3. VPN Services with Ad Blocking
VPNs like F-Secure Total mask IP address and location, limiting geolocation-based pricing and linking browsing sessions across different websites and devices. Those with built-in ad blockers also prevent tracker connections at the DNS level.
4. Additional Privacy Tools
Beyond core privacy tools, consumers can take additional steps to limit the information that fuels surveillance pricing:
Tracking-free search engines
Email protection tools
Device-level protection:
Disable location services for shopping apps
Clear cookies regularly
Use incognito or private browsing modes
Disable JavaScript on suspicious sites
Data broker removal to minimize what information can be used to profile users
5. Shopping Strategies
Consumers can also adopt simple shopping strategies to reduce how much personal data influences the prices they see.

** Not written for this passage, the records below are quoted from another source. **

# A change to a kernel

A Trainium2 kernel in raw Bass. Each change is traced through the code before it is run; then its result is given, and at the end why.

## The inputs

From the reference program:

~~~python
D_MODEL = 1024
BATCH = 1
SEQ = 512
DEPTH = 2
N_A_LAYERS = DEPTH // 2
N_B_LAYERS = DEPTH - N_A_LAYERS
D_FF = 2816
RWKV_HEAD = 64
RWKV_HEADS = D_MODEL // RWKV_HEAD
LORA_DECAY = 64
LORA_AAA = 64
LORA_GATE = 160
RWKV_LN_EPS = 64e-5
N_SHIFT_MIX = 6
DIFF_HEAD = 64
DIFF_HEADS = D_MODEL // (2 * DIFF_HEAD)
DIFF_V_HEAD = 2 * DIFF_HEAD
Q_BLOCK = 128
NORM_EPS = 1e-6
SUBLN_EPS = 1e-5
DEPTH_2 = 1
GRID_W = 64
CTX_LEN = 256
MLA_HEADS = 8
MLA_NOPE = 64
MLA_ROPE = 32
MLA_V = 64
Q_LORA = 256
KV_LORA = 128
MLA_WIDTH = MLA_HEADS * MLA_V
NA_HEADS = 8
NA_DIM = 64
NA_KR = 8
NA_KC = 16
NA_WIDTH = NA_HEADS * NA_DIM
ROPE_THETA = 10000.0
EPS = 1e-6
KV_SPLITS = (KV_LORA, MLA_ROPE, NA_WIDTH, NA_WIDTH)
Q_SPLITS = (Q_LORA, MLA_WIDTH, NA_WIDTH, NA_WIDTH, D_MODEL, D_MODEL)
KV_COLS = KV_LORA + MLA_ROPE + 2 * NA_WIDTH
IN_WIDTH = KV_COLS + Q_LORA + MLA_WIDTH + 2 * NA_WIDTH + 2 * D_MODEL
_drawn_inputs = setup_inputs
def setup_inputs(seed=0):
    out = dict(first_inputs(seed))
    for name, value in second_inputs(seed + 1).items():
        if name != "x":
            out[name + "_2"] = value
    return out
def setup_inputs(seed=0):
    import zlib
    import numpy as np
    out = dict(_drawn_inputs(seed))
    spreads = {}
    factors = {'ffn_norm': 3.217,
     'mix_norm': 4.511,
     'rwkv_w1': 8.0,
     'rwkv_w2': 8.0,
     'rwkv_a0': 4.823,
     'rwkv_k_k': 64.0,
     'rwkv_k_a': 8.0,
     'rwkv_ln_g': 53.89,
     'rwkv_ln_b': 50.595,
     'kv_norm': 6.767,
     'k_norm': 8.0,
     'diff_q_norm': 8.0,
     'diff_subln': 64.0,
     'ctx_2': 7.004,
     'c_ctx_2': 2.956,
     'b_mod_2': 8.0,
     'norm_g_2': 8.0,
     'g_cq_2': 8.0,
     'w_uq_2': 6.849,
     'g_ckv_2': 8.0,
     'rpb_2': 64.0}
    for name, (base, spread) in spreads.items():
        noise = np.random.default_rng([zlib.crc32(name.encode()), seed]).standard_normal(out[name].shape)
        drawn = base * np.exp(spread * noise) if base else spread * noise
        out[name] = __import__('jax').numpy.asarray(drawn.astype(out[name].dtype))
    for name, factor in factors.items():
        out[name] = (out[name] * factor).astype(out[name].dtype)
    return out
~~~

Price comparison: Check prices on multiple devices or browsers.
Guest checkout: Avoid creating unnecessary accounts.
Cash payments: Prevent purchase tracking in physical stores.
Loyalty programs: Be selective, since these programs can be data collection tools for retailers.
The Bottom Line on Surveillance Pricing
Surveillance pricing isn't just a retail curiosity, it's a structural shift in how online commerce works. As algorithms quietly shape what people pay, the line between personalization and discrimination becomes increasingly blurred. Regulators are beginning to respond, but consumers are still largely unaware that their data trails can influence the price they see on screen.
For service providers, this creates both a responsibility and an opportunity. Protecting customers' digital privacy has become a direct way to protect their wallets—and to strengthen trust in an era when people are questioning how much of their online experience is truly fair. As surveillance pricing continues to evolve, the organizations that help consumers control their data will be the ones that earn their confidence.